ACTIVITY: Extract exactly the range of lines bounded by the line containing "Verdict before the" and the final line of the listing, both ends included, and no other lines.

RECORDS FOR THE TASK:

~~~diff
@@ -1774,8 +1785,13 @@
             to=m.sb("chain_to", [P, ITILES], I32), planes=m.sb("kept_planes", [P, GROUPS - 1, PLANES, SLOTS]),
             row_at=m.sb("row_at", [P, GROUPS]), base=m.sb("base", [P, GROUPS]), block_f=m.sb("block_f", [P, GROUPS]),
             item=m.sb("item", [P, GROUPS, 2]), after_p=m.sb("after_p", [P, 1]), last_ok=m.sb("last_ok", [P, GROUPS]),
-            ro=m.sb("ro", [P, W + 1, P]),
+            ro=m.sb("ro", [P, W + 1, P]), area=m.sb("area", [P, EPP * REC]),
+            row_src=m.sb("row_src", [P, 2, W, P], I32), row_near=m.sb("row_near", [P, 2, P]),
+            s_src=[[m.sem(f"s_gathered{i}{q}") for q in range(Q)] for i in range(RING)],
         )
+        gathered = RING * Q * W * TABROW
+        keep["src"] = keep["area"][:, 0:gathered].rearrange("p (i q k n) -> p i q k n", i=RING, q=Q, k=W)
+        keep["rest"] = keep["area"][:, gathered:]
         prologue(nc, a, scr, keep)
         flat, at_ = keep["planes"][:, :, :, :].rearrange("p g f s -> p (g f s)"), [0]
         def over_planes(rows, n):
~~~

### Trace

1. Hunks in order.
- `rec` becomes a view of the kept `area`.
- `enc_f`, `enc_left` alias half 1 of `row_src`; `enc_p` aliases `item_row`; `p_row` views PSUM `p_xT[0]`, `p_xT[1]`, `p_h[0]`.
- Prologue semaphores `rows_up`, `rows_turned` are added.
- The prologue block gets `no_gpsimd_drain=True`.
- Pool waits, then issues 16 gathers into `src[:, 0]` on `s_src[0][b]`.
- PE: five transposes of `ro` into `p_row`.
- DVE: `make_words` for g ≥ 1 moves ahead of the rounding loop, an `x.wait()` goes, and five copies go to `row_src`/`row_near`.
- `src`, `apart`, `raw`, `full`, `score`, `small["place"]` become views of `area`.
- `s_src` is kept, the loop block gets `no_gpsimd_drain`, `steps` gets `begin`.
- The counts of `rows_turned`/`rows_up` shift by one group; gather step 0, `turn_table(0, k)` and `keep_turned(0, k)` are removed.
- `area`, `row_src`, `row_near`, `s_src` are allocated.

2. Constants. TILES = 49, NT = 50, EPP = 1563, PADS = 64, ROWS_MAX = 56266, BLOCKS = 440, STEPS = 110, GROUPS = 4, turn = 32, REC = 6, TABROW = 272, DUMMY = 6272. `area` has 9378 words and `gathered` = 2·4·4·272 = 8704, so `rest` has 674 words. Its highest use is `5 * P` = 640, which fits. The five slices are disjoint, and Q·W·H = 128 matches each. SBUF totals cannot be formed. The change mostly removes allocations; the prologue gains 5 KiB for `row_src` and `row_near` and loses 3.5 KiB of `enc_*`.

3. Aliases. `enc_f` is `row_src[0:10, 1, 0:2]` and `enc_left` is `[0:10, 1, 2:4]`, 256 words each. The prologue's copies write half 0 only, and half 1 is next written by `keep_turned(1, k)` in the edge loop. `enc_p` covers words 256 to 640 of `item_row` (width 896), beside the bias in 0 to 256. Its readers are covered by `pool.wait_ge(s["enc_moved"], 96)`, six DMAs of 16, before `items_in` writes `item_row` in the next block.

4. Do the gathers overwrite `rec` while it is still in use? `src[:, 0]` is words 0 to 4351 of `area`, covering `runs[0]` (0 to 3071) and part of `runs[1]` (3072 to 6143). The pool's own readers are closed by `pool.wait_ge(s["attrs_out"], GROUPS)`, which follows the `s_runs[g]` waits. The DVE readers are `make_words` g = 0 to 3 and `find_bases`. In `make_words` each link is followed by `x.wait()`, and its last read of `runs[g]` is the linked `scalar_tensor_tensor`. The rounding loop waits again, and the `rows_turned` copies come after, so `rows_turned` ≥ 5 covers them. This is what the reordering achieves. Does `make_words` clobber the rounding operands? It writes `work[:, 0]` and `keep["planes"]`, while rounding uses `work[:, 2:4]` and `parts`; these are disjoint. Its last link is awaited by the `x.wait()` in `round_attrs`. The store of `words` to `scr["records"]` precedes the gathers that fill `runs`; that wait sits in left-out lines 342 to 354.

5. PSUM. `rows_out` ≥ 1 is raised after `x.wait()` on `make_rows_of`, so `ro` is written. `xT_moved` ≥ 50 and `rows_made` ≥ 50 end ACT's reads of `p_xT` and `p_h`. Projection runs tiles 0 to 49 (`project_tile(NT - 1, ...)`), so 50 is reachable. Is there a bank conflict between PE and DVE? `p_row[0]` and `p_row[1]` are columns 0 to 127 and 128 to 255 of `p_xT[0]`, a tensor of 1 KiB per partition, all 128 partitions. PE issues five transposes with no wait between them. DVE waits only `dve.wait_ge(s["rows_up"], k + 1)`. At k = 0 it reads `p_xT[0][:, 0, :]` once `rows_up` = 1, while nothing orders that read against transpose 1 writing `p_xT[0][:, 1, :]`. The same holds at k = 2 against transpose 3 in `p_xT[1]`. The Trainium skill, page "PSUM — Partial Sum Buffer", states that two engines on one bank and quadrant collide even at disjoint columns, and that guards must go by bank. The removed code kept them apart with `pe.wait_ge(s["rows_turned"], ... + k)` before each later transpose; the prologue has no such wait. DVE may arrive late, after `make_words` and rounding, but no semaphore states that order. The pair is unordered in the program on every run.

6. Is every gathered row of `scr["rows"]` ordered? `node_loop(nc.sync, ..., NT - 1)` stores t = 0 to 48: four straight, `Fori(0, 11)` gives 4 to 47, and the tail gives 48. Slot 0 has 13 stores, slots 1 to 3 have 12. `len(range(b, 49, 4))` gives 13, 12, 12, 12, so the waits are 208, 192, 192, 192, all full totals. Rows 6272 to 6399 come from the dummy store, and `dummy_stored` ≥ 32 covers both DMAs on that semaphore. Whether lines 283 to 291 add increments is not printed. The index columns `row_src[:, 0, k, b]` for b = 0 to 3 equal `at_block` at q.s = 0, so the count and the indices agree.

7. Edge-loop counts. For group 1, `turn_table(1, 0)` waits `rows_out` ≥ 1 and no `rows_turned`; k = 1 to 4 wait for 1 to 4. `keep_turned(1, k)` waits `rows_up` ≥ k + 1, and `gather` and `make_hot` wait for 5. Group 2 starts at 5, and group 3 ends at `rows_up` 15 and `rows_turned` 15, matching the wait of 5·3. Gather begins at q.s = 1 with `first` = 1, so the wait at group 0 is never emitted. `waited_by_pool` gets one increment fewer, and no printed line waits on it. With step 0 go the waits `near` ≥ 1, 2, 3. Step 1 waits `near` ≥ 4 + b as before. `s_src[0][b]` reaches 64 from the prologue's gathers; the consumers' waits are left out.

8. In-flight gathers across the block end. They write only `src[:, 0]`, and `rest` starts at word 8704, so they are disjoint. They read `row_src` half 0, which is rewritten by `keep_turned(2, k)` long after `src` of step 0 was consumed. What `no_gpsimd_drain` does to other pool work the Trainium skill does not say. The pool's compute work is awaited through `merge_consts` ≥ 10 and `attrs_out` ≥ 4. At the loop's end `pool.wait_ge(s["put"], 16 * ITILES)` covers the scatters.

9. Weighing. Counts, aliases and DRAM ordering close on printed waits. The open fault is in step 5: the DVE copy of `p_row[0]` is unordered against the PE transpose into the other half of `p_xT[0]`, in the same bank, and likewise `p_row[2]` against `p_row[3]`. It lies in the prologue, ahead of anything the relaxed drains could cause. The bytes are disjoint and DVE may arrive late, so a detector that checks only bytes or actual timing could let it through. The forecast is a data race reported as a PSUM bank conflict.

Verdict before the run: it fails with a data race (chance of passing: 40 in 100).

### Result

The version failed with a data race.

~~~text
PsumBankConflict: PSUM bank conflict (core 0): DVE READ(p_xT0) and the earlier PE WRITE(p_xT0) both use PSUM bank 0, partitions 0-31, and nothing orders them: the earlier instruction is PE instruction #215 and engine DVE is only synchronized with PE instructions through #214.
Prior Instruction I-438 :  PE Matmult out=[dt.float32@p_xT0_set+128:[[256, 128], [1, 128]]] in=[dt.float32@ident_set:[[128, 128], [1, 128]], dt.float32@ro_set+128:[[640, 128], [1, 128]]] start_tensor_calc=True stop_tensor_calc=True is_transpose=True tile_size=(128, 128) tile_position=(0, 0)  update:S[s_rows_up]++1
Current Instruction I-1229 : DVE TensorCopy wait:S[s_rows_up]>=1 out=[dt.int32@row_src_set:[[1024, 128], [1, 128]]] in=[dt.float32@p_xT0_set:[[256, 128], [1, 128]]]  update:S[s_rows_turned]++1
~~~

SOLUTION FOR THIS PROBLEM:
Verdict before the run: it fails with a data race (chance of passing: 40 in 100).

### Result

The version failed with a data race.

~~~text
PsumBankConflict: PSUM bank conflict (core 0): DVE READ(p_xT0) and the earlier PE WRITE(p_xT0) both use PSUM bank 0, partitions 0-31, and nothing orders them: the earlier instruction is PE instruction #215 and engine DVE is only synchronized with PE instructions through #214.
Prior Instruction I-438 :  PE Matmult out=[dt.float32@p_xT0_set+128:[[256, 128], [1, 128]]] in=[dt.float32@ident_set:[[128, 128], [1, 128]], dt.float32@ro_set+128:[[640, 128], [1, 128]]] start_tensor_calc=True stop_tensor_calc=True is_transpose=True tile_size=(128, 128) tile_position=(0, 0)  update:S[s_rows_up]++1
Current Instruction I-1229 : DVE TensorCopy wait:S[s_rows_up]>=1 out=[dt.int32@row_src_set:[[1024, 128], [1, 128]]] in=[dt.float32@p_xT0_set:[[256, 128], [1, 128]]]  update:S[s_rows_turned]++1
~~~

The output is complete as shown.